McCutcheon, Edwin, Listowel, Ontario. Occupation: Farmer. Military Service: Private, Reg. No. 727224, 110th Bn., 58th Bn. (Central Ontario Regiment) Attestation Papers. Possible, although unlikely, Diary References: “Also found paper of man named McCutcheon. Will send on to his mother,” 6:16 Aug ’18; “Wrote letters to Mrs. Lewis, Mrs. McCutcheon,’ 6:22 Aug ’18. This identification is unlikely, but is included here to honour all soldiers named McCutcheon, who served in World War I. In all likelihood, when Frank walked through the battlefield where the British Lancashire and Royal Scots Fusiliers had fought two to three days previously, he came across a dead British soldier and took his papers, so that he could write the young man’s mother about her son’s death.
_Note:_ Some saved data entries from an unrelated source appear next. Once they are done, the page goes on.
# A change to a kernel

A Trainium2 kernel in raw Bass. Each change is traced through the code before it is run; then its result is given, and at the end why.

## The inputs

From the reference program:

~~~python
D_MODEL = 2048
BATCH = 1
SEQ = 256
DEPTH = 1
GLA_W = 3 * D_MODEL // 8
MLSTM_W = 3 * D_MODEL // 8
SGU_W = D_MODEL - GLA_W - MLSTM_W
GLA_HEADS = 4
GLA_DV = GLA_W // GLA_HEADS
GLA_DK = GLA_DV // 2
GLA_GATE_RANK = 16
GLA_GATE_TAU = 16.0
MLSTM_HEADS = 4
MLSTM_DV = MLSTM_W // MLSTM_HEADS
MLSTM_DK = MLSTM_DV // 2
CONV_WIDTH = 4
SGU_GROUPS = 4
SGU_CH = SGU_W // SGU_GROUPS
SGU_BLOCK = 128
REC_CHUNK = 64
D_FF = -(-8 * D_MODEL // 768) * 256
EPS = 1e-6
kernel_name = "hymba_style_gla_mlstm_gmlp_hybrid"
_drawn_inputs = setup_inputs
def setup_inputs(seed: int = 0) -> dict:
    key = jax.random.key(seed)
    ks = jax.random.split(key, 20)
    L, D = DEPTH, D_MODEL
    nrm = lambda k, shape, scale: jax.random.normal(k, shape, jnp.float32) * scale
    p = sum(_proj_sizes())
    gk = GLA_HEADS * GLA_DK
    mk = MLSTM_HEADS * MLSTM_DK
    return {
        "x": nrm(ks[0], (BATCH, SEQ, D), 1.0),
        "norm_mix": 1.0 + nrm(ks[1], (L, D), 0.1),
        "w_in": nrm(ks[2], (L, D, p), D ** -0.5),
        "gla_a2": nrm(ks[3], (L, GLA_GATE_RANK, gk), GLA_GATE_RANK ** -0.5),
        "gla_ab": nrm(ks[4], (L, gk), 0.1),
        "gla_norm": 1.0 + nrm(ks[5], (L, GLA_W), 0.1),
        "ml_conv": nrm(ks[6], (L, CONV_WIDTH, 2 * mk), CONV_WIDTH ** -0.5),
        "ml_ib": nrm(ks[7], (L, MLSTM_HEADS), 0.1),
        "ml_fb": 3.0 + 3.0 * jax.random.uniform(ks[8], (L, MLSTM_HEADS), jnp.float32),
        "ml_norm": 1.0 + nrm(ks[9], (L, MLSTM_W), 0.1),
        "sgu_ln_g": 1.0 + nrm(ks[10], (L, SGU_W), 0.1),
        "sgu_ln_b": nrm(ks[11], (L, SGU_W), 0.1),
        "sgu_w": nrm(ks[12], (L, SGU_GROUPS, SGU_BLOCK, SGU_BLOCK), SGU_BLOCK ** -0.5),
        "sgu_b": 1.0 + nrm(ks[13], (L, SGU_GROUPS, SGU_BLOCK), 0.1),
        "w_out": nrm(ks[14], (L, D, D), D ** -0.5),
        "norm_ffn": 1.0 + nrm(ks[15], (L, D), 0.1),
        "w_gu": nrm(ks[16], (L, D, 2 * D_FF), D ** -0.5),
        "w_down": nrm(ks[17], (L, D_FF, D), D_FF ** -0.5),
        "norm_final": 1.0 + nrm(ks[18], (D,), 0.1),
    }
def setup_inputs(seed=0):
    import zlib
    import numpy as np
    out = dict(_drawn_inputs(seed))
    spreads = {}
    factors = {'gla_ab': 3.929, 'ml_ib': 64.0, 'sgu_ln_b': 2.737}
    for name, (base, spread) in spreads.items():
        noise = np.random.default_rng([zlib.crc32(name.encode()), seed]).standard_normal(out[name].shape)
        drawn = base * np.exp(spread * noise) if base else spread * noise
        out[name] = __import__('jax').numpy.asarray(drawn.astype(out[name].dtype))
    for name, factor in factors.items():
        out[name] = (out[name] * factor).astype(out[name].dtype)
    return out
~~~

This seems the most likely, particularly because no Canadian named McCutcheon stands out clearly as a possibility. There was no McCutcheon listed among the PPCLI soldiers in Hodder-Williams, and the only McCutcheon death in August recorded by the Commonwealth War Graves Commission was Edwin McCutcheon on August 27. B. McCutcheon, Reg. No. 226606, Canadian Engineers, died 6 September 1918, C. L. McCutcheon, Reg. No. 1261955, Canadian Garrison Artillery, died 11 October 1918, and G. F. McCutcheon, Reg. No. 1018120, Saskatchewan Regiment, died 20 December 1918. Any one of these men could have died from wounds sustained in August 1918. Since his death occurred in August, Edwin has been chosen to represent the clan.

Date of Death: 27 August 1918. See casualty details, Commonwealth War Graves Commission. Memorialised at the Vimy Memorial, Vimy, Pas de Calais, France.

 

Vimy Memorial, Vimy, Pas de Calais, France.